Instructions to follow: I need the lines below from the one with "- Experts ACT" down to the one with "the prologues are" reproduced exactly, both ends included, and nothing else.

Data for review:
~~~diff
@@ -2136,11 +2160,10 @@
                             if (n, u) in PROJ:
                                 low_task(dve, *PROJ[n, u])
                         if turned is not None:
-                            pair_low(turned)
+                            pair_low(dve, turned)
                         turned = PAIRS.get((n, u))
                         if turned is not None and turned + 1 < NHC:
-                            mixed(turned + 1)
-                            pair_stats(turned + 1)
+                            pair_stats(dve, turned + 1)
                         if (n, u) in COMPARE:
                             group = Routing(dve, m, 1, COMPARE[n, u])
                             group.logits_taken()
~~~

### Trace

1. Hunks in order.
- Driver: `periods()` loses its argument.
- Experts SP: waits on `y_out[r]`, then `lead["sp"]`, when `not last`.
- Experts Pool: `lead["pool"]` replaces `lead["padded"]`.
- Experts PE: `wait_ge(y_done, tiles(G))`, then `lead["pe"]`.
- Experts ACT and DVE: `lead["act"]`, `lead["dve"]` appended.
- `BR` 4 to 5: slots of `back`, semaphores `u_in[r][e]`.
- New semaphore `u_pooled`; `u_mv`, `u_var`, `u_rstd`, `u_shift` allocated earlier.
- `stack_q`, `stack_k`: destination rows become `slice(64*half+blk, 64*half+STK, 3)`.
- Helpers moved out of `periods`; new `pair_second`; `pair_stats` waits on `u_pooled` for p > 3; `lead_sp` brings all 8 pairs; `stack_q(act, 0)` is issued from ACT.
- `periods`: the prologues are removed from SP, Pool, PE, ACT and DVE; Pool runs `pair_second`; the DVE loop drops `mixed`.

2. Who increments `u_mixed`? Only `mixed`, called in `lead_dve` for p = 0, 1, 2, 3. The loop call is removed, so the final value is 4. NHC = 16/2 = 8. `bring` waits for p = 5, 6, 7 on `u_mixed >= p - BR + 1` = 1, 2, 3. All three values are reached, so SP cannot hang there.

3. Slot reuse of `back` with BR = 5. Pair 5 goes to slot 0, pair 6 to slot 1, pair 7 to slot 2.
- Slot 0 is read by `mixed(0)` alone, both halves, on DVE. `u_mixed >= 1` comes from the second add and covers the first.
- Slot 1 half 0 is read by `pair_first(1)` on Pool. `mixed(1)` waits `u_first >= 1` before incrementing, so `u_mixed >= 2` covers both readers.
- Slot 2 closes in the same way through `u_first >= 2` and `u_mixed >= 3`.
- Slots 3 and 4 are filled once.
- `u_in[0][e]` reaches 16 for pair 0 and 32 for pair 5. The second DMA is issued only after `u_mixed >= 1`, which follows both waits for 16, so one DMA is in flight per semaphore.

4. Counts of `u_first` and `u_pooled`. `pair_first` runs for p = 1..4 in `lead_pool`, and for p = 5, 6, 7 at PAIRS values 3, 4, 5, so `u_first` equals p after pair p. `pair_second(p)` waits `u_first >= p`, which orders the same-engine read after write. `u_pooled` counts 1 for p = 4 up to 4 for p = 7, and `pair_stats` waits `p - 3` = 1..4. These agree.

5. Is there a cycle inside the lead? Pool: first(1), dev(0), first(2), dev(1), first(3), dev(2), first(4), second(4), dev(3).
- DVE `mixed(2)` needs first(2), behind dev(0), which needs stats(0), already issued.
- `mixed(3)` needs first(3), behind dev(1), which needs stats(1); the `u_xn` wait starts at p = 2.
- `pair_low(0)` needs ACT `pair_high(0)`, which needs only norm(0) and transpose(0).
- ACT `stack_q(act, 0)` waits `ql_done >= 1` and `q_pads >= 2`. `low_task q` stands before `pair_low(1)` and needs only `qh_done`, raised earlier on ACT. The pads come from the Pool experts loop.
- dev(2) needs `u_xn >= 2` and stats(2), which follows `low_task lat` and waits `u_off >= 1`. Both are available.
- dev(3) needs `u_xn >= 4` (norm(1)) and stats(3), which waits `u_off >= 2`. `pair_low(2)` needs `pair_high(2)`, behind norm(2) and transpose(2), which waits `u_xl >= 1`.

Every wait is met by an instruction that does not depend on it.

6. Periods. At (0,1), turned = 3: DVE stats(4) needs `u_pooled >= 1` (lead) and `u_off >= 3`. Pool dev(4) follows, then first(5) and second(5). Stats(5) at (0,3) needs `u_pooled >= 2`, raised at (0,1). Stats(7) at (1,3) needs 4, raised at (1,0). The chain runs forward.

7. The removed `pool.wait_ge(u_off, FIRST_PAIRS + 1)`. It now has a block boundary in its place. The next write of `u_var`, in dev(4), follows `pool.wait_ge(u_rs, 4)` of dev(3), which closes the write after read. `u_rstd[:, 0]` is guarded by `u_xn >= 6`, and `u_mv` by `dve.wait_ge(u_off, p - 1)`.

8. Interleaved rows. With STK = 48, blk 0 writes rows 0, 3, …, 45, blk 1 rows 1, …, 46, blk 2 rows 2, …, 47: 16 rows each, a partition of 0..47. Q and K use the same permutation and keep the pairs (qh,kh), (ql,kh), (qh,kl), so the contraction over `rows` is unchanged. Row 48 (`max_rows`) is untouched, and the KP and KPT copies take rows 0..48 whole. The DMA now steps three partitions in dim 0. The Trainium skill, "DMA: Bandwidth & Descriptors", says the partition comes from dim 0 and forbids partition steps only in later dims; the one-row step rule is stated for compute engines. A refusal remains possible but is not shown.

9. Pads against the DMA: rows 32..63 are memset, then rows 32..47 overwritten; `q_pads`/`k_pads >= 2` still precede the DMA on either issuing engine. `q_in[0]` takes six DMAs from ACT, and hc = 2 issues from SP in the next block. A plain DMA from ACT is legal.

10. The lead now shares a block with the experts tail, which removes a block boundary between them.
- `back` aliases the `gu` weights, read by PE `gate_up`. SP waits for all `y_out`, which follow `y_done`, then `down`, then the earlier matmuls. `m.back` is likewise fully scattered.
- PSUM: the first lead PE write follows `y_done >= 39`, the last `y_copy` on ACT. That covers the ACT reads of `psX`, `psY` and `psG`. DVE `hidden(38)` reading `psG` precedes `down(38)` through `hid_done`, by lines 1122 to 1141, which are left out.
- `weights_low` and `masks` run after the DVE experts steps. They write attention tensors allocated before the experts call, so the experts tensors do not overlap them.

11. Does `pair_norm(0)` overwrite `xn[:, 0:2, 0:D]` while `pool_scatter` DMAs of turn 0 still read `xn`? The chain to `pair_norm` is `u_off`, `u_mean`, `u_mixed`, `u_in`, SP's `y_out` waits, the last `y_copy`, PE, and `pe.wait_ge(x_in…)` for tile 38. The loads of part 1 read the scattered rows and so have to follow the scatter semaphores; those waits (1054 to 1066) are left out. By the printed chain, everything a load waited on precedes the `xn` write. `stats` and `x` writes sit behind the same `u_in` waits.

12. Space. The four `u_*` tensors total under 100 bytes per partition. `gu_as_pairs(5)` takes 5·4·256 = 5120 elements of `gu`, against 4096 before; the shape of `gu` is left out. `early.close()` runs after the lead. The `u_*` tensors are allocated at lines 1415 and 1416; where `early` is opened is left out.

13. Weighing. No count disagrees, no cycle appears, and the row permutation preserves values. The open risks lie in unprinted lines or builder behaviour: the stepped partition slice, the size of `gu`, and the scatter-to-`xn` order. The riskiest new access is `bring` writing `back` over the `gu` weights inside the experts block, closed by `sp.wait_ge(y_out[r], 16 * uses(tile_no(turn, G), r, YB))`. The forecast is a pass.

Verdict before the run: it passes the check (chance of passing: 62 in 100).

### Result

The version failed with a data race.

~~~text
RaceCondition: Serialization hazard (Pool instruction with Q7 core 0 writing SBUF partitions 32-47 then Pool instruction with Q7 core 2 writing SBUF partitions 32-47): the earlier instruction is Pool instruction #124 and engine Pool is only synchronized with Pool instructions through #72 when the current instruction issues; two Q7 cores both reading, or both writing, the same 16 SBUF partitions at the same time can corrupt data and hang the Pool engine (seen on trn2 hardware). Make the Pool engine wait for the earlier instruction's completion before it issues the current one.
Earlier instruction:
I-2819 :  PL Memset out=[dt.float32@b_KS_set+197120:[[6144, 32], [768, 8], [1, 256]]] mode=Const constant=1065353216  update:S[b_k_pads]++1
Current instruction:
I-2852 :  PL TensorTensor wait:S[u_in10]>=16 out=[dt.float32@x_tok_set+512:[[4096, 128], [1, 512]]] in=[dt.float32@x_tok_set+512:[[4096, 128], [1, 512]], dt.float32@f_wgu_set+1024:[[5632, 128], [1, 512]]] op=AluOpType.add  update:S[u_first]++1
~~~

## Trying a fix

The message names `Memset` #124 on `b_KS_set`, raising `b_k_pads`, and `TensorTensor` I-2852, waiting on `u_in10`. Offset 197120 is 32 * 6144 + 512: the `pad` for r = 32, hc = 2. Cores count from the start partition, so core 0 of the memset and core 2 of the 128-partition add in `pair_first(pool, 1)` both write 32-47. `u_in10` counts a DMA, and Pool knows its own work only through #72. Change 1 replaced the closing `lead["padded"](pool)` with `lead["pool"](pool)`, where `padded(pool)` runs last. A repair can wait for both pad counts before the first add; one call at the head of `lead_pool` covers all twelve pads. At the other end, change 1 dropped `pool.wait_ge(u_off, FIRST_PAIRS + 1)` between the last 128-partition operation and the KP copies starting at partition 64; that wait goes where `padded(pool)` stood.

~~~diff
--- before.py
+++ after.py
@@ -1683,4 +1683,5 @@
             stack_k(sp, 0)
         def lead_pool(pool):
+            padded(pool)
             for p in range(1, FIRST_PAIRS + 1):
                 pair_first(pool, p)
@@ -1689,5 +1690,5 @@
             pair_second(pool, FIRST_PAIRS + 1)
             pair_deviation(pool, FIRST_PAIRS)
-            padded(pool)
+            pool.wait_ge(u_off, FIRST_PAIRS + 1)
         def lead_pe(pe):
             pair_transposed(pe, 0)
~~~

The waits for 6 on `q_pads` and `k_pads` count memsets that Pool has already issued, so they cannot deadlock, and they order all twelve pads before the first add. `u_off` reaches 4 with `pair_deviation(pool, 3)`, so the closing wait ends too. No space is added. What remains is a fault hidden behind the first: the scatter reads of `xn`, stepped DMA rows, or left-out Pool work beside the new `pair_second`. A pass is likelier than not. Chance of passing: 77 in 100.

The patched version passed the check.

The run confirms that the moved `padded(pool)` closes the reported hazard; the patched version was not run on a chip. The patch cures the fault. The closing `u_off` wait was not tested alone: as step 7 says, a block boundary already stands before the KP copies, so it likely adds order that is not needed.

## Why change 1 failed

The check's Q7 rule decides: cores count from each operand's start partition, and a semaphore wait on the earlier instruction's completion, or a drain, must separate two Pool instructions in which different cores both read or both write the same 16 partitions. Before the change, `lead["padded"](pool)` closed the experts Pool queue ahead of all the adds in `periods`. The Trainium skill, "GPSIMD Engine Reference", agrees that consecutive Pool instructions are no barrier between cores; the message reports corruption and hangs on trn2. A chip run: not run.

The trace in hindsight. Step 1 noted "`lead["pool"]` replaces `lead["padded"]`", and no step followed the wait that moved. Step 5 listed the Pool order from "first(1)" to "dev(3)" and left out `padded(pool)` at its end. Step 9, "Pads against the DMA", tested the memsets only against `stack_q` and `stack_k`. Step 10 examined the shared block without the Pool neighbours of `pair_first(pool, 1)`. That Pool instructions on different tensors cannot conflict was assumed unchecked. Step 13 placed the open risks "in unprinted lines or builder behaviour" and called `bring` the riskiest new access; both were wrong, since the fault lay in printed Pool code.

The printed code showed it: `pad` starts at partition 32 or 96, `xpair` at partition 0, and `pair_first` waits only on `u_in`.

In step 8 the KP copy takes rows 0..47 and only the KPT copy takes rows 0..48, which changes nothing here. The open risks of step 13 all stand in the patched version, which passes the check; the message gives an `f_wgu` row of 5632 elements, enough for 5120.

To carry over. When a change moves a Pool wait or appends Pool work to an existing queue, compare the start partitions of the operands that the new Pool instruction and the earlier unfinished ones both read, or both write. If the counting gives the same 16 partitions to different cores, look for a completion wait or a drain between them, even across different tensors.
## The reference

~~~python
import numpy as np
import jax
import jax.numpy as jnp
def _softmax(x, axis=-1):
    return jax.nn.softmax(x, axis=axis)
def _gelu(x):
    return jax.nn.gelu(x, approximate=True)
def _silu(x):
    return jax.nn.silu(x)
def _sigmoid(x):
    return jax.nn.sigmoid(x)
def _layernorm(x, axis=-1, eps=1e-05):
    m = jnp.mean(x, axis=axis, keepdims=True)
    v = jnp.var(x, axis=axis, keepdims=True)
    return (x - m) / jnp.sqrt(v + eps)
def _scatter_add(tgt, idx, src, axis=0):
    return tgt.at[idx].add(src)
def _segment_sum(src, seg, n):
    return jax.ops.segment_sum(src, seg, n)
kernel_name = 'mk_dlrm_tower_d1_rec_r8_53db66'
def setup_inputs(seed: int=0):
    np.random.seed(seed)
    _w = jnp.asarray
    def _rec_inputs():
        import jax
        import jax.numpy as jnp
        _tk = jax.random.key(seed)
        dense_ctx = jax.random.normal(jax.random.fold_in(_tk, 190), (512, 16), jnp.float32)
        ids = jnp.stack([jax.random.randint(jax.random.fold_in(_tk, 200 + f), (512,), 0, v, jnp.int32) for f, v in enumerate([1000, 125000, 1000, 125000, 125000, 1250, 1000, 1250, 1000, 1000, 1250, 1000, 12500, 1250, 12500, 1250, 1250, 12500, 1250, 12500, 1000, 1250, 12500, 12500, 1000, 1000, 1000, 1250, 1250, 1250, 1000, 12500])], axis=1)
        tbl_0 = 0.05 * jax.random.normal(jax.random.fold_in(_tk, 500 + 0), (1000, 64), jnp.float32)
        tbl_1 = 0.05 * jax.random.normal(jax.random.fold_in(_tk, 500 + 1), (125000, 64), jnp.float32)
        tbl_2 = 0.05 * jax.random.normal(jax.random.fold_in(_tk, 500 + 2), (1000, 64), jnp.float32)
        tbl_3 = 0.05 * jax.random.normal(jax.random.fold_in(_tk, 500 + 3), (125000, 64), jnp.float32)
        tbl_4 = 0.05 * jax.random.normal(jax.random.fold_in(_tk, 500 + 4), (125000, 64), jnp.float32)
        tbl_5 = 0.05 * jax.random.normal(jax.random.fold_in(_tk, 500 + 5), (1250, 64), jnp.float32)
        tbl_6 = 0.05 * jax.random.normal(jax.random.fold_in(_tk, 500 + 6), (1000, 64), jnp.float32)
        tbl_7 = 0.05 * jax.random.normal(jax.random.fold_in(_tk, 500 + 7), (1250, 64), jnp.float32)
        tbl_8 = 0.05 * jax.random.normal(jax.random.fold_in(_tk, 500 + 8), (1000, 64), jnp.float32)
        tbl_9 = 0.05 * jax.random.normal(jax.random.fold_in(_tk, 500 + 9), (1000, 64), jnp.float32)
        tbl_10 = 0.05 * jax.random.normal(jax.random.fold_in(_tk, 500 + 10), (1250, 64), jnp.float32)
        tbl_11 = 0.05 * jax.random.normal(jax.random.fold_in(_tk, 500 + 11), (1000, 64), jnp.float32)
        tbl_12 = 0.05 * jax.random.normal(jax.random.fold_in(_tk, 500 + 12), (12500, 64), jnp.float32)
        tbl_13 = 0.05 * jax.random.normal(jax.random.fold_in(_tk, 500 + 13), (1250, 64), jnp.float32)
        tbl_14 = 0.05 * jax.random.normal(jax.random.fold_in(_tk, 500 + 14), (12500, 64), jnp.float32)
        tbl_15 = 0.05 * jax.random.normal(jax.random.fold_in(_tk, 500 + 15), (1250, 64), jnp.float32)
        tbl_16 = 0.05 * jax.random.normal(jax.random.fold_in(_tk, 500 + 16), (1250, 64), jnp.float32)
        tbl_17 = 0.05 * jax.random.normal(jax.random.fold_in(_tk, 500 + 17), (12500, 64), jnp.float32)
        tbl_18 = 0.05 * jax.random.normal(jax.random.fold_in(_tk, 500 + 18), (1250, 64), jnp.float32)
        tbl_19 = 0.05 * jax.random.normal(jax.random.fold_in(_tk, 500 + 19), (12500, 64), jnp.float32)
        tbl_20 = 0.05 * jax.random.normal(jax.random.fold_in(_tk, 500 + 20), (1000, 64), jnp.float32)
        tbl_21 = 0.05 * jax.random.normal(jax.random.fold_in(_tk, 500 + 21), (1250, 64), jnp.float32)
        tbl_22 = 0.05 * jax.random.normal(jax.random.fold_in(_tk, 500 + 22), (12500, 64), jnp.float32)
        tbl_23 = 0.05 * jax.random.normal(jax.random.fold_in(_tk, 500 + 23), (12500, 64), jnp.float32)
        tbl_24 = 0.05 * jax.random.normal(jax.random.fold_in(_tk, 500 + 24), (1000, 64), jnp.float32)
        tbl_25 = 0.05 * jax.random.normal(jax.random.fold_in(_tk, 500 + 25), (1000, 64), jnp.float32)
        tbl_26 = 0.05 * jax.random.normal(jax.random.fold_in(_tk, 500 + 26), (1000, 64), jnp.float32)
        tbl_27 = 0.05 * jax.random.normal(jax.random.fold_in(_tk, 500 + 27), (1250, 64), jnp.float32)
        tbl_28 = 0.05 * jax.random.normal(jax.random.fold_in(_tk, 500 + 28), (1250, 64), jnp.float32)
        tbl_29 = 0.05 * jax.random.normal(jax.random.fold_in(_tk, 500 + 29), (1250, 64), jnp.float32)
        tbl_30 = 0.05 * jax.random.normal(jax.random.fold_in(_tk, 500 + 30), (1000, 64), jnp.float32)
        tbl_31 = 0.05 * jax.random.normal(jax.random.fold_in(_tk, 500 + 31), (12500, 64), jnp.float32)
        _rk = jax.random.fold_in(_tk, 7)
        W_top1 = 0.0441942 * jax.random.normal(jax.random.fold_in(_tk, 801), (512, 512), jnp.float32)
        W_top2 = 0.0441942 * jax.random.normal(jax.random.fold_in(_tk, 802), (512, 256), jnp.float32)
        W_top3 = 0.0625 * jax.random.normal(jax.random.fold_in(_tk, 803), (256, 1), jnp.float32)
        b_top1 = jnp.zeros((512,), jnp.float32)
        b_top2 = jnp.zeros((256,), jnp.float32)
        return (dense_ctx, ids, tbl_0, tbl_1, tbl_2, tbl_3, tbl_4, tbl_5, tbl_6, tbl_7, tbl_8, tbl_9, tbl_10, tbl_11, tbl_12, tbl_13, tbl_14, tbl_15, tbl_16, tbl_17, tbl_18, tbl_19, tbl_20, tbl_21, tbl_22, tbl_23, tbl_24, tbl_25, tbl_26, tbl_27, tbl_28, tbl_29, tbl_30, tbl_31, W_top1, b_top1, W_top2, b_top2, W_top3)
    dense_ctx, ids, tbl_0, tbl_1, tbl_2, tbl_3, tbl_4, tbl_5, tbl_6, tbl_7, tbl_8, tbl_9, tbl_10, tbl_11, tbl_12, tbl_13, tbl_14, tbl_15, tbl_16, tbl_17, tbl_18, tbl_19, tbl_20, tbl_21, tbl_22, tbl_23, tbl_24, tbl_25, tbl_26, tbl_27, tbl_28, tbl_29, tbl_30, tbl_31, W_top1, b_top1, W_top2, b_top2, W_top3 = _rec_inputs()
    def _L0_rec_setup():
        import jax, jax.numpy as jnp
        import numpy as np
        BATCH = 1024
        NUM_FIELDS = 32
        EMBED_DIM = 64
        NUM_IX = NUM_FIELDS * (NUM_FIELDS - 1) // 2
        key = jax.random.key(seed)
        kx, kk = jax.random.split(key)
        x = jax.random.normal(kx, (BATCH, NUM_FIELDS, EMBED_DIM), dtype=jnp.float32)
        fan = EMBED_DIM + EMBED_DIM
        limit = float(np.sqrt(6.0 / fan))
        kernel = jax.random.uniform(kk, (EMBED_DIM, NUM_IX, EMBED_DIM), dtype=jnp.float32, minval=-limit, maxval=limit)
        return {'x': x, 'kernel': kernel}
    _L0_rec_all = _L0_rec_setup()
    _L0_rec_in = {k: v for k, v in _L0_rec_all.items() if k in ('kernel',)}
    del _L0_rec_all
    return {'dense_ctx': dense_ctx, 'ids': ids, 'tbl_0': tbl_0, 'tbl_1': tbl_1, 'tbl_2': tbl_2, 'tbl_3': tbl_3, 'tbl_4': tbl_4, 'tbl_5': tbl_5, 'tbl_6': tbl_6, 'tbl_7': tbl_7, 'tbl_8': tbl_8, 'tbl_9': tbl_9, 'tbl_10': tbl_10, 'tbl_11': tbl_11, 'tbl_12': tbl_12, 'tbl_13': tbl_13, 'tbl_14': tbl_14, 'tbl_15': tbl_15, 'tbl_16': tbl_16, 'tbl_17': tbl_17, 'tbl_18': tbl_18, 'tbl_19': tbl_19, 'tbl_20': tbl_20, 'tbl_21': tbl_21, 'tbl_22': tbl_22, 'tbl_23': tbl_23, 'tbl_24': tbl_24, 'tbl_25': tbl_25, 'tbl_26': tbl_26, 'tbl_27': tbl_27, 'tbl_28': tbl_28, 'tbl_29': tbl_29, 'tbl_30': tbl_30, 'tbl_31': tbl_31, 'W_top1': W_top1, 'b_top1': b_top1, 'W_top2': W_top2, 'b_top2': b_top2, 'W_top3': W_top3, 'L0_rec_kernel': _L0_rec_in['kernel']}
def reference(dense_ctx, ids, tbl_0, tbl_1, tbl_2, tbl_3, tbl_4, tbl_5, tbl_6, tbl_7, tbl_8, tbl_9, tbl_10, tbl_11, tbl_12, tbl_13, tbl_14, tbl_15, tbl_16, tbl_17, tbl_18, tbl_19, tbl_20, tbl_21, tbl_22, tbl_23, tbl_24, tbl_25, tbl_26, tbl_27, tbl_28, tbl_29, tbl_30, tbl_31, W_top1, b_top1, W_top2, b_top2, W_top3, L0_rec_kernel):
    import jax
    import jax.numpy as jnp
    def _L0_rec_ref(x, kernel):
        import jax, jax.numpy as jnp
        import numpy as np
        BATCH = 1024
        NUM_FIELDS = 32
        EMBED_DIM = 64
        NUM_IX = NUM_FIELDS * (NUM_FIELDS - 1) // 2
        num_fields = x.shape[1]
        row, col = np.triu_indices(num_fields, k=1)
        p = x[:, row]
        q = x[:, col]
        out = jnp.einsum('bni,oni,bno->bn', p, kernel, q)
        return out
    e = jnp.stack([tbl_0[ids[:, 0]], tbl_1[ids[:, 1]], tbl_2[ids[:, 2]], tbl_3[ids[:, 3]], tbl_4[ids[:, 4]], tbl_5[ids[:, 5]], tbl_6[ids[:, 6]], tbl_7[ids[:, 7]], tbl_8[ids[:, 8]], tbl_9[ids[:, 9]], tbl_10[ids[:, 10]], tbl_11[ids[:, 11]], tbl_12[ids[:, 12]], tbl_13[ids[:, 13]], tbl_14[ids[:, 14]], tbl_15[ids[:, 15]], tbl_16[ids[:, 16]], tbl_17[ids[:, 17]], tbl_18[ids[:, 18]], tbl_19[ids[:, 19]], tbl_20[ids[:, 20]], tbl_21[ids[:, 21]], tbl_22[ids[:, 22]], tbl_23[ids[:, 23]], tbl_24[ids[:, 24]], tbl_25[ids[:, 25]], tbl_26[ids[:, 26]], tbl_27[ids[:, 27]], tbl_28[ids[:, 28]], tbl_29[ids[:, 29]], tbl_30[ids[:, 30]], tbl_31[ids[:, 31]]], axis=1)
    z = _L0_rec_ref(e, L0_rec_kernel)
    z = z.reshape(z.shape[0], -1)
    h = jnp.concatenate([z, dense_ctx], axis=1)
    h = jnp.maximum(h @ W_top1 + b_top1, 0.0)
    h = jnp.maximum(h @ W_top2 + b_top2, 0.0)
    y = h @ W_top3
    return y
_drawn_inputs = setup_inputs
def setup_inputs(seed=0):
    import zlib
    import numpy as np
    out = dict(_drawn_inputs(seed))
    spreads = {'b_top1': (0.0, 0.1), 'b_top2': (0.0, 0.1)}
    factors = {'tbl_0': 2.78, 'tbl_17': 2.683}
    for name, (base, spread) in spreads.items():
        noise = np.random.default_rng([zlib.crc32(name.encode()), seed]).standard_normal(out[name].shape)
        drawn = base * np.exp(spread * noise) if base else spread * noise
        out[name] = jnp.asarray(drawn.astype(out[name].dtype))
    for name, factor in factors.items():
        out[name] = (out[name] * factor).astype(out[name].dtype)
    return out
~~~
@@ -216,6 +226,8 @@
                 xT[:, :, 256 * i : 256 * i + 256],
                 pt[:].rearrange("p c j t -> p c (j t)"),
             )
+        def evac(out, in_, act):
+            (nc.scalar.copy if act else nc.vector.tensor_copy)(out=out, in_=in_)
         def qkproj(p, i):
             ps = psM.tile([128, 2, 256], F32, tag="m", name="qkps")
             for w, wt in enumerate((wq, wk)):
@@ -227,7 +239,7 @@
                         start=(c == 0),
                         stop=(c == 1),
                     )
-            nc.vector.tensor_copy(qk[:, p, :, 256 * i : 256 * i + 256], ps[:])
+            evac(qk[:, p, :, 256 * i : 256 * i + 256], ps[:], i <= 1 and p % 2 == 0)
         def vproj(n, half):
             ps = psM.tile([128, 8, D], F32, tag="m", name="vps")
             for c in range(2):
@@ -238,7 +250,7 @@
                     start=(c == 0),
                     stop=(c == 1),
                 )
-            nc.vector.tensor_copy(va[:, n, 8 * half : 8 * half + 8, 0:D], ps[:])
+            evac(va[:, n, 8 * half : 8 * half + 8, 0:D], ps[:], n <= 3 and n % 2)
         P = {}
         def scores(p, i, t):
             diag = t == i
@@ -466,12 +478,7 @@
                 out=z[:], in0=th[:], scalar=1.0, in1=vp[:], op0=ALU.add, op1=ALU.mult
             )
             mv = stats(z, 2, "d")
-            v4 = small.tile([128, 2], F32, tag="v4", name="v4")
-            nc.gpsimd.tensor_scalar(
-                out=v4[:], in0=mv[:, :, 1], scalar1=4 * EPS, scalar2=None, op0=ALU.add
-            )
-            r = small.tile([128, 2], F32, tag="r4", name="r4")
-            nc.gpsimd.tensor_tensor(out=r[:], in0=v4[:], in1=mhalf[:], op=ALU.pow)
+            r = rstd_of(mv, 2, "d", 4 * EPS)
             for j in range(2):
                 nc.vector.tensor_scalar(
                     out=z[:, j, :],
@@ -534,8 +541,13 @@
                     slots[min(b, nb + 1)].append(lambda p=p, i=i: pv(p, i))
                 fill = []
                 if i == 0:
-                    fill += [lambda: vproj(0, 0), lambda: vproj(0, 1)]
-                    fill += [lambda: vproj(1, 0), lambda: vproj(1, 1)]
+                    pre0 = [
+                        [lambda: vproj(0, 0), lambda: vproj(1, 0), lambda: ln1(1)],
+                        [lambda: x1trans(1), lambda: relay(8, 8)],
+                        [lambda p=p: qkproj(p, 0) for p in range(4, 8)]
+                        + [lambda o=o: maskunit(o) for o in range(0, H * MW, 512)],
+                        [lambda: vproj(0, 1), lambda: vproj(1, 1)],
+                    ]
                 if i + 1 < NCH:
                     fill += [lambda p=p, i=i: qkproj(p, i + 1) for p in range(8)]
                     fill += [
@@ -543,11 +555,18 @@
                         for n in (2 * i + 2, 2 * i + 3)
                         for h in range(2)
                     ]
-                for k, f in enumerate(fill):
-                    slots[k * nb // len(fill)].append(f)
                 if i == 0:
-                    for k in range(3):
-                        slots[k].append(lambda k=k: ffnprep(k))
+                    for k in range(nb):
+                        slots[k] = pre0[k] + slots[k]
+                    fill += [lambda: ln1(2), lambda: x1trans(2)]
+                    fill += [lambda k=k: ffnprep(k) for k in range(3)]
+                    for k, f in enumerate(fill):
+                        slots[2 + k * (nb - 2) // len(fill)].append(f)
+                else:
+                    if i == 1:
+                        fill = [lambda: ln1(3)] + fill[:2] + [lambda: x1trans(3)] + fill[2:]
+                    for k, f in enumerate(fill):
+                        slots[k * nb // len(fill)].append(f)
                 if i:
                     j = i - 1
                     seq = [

Answer space:
- Experts ACT and DVE: `lead["act"]`, `lead["dve"]` appended.
- `BR` 4 to 5: slots of `back`, semaphores `u_in[r][e]`.
- New semaphore `u_pooled`; `u_mv`, `u_var`, `u_rstd`, `u_shift` allocated earlier.
- `stack_q`, `stack_k`: destination rows become `slice(64*half+blk, 64*half+STK, 3)`.
- Helpers moved out of `periods`; new `pair_second`; `pair_stats` waits on `u_pooled` for p > 3; `lead_sp` brings all 8 pairs; `stack_q(act, 0)` is issued from ACT.
- `periods`: the prologues are removed from SP, Pool, PE, ACT and DVE; Pool runs `pair_second`; the DVE loop drops `mixed`.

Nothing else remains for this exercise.